While we are past celebrating July 4 and will soon be coming up on several holidays, it may be time for a reminder.
In Atlanta, on March 28, 2011, the Georgia House of Representatives today passed House Resolution 341 by a vote of 139 to 23. Introduced by State Representative Michele Henson (D-Stone Mountain), this legislation serves to increase public awareness of the dangers associated with celebratory gunfire. (source: HR 341 Celebratory gunfire; promote public awareness; urge)
All across America and especially during holidays like July 4 and New Years Eve, many celebrate by firing various calibers of bullets into the air. Aside from property damage, celebratory gunfire has resulted in death or injury to the recipients of those bullets falling back to the ground. In Puerto Rico, for example, about 2 people die and about 25 more are injured each year from celebratory gunfire on New Year’s Eve.
In Georgia this year, Gwinnett police Detective J. Rowell testified at a preliminary hearing that two men fired at least 31 shots from their front porch New Year’s Eve, one of which penetrated the window of a house across the street. The bullet struck Sergio Martinez, 34, in the head while he stood in the kitchen, preparing to ring in the New Year with relatives.
Sadly, and again in Georgia, New Years Eve 2009 celebratory gunfire killed a young boy, Marquel Peters while he was in a church with his parents.
“WHEREAS, on a cold New Year’s morning shortly after midnight, a young four year old boy, full of great promise and innocence, sat obediently before God at his church; and
WHEREAS, as this peaceful young boy worshiped, the air outside was split by the startling sound of a weapon fired in celebration of the coming new year; and
WHEREAS, the bullet from that celebratory gunfire unintentionally and tragically pierced the church’s sanctuary killing that beautiful, loving little boy named Marquel Peters.”
The mortality rate among those struck by falling bullets is about 32%, compared with about 2% to 6% normally associated with gunshot wounds. The higher incidence of head wounds from falling bullets contributes to the higher mortality rate. Between the years 1985 and 1992, doctors at the King/Drew Medical Center in Los Angeles, California, treated some 118 people for random falling-bullet injuries. Thirty-eight of them died. Kuwaitis celebrating in 1991 at the end of the Gulf War by firing weapons into the air caused 20 deaths from falling bullets.
In the United States, some law enforcement agencies are turning to a program called “Shotspotter“.
From the manufacturer:
Recognizes Gunfire and Explosions from Non-Threatening Sounds
The ShotSpotter GLS uses a network of acoustic sensors to detect and locate gunfire and explosive incidents. When an event is detected by three or more sensors, data is transmitted to ShotSpotter’s patented location software, which properly identifies the event as gunfire, fireworks, explosion, or a non-threatening sound. All everyday sounds such as car backfires, dump trucks, and nail guns are automatically filtered, allowing users to focus on important events.

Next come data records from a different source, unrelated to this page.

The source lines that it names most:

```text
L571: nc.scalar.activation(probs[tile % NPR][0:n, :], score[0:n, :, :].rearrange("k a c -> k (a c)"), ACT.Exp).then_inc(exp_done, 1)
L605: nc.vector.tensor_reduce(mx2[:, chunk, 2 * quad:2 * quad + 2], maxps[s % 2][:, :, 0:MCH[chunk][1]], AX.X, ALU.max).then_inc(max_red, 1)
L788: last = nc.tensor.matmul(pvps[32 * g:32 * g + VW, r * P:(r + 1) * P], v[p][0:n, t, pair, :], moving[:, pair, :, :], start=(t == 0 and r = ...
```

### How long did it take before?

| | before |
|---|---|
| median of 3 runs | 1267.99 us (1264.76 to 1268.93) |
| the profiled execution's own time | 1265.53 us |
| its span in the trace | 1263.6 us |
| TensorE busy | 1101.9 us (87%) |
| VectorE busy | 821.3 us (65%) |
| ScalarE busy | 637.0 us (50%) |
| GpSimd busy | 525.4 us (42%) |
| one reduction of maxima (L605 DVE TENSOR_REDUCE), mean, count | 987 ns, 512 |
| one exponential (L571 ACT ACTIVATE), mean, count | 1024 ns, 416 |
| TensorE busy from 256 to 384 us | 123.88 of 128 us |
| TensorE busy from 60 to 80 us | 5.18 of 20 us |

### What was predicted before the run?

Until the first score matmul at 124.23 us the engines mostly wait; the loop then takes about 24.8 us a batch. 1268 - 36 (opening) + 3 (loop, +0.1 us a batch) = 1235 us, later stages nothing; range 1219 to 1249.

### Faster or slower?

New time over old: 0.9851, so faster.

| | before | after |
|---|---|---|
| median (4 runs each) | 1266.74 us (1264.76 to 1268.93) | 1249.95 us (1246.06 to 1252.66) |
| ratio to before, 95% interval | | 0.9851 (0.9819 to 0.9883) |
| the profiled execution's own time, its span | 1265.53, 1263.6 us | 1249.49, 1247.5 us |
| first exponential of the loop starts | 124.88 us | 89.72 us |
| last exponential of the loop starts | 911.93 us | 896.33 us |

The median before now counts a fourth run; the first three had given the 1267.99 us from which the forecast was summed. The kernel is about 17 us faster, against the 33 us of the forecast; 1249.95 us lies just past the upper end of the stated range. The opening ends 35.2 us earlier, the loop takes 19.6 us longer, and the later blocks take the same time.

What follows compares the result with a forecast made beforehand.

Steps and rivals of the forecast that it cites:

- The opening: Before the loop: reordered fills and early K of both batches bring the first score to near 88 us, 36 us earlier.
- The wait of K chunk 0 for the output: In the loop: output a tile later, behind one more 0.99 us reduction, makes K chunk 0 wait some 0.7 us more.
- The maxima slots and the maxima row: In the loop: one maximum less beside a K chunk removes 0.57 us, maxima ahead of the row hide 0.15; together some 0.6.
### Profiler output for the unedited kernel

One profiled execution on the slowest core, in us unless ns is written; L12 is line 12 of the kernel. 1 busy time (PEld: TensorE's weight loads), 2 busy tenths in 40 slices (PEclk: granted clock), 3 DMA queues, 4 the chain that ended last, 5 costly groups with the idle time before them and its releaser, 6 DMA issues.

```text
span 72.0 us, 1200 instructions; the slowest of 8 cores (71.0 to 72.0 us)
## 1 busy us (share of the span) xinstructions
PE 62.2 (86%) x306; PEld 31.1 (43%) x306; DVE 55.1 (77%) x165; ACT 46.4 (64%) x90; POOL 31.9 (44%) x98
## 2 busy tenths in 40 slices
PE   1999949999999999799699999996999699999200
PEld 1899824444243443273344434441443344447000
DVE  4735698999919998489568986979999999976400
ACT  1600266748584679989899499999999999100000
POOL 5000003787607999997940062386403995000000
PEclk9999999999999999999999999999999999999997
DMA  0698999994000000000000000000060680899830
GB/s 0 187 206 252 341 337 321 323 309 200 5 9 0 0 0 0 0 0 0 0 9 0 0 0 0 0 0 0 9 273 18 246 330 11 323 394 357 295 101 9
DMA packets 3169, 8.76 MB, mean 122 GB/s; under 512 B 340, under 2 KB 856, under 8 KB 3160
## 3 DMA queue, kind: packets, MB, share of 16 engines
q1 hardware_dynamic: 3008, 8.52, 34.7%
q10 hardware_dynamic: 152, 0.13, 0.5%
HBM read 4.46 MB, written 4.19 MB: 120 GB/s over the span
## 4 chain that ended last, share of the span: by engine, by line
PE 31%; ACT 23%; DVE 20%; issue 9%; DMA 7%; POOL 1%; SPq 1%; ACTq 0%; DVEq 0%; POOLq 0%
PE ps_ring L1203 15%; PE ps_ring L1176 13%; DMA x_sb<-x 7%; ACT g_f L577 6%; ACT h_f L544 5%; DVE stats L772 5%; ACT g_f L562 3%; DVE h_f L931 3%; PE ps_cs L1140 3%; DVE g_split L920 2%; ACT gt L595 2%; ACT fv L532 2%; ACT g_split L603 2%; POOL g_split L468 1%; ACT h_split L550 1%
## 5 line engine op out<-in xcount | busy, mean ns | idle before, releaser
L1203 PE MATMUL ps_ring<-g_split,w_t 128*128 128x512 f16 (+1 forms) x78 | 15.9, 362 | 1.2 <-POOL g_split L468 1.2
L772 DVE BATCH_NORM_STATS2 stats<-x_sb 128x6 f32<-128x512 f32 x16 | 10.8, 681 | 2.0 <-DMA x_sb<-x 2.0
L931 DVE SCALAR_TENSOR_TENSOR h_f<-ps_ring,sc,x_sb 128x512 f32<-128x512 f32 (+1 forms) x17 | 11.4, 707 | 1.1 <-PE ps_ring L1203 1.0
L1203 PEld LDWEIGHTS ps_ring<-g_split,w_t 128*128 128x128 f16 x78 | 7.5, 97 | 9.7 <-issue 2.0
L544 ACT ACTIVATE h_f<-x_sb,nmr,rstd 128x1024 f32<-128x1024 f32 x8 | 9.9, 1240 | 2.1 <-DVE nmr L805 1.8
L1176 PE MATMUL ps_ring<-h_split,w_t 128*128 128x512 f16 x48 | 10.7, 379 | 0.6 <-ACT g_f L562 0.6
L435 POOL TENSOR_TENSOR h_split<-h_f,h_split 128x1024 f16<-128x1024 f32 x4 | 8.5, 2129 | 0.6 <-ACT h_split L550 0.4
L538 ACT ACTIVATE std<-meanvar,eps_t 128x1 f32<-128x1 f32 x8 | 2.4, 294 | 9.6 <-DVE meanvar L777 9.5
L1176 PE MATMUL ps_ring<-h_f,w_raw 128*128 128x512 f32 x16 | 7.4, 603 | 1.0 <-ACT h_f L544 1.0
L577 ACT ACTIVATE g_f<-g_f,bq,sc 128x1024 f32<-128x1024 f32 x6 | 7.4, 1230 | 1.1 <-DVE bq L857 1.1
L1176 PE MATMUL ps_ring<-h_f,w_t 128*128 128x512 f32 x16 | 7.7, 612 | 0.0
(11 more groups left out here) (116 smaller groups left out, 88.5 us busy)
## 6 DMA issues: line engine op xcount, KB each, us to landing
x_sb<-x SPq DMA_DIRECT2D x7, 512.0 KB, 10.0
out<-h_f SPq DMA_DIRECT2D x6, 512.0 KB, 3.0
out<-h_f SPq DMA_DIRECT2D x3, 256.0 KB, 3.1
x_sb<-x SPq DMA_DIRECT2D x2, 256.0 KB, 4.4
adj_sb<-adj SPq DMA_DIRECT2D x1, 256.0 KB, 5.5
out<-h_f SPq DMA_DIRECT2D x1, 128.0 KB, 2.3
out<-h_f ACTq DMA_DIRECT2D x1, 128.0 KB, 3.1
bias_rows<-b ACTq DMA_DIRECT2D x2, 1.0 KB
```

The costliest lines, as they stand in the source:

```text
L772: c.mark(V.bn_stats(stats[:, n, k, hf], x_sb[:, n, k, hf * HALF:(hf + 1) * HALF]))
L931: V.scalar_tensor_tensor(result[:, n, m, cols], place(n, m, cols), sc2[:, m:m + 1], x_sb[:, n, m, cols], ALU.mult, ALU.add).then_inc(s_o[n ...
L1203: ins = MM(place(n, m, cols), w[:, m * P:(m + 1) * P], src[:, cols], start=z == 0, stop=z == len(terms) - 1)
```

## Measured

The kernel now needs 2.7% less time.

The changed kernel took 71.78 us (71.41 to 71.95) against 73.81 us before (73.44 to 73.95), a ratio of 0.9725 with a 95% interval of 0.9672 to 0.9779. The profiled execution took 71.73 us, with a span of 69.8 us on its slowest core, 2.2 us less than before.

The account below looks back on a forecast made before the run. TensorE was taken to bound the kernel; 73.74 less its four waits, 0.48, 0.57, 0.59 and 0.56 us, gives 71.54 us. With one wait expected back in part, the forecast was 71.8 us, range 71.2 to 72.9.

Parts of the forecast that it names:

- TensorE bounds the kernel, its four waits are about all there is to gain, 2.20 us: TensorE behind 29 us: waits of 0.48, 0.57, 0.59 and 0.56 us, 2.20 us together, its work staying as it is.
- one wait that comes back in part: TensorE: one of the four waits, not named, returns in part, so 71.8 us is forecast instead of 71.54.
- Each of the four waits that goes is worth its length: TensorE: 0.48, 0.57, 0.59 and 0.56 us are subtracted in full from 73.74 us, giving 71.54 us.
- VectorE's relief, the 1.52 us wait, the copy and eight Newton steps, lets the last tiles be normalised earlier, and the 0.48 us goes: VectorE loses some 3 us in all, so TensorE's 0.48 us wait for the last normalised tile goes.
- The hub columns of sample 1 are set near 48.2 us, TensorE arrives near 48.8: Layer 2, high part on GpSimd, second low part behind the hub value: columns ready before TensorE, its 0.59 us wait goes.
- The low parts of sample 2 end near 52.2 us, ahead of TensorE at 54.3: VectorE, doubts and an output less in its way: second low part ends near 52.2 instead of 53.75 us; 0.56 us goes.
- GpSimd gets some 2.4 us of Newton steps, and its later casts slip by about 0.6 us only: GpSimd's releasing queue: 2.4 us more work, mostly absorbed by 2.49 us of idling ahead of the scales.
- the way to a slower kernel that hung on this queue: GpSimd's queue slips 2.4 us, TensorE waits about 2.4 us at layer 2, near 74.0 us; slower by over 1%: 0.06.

Provides an Accurate Location of Gunfire
ShotSpotter location software triangulates the location of the incident, providing an exact location and nearest address. This offers responders better situational awareness, and supports strategic and tactical response.
Mostly; however, law enforcement agencies rely on the populace to report gunfire, regardless if celebratory gunfire is the cause. Such was the case where an errant neighbor of mine decided to wake me with the shots of a 9mm on a fresh Sunday morning. He decided to let his wife fire his new pistol into the backyard – with a house less than 75 yards away! While not “celebratory gunfire”, the endangerment factor was high.
In some states, it is illegal to engage in celebratory gunfire and can lead to arrest and possible conviction. Of course, these laws do not prevent celebratory from happening, it simply “protects” the citizenry by prosecuting those who engage in the practice.
Many cities and a growing number of metro counties have a complete ban on the discharge of firearms (except in self-defense). Other cities and counties have a ban on discharging a firearm within a certain distance from a road or a neighbor’s house or land owned by the city/county. For Georgians, check Municode.com to see if your local ordinances are online. For other “law-abiding” citizens, check your local firearms codes. Most local laws; however, comply with state law.
Not all gun owners follow the practices of safe gun handling and not all those licensed to operate a motor vehicle do so safely (without alcohol in their system, or without texting, reading a book, putting on make-up, etc.).
For those of us who do follow safe gun practices, we should support our local enforcement agencies, and other organizations, in their efforts to curb the practice of “celebratory gunfire” and make it a year-round obligatory effort. While I may have a metal roof on my house, it is by no means bulletproof.
You can read more about Marquel’s Pledge. Perhaps we can inform businesses that cater to firearm’s owners to remind their customer’s of the hazards of “celebratory gunfire”, at any time, and help prevent the needless injury or death of somebody else.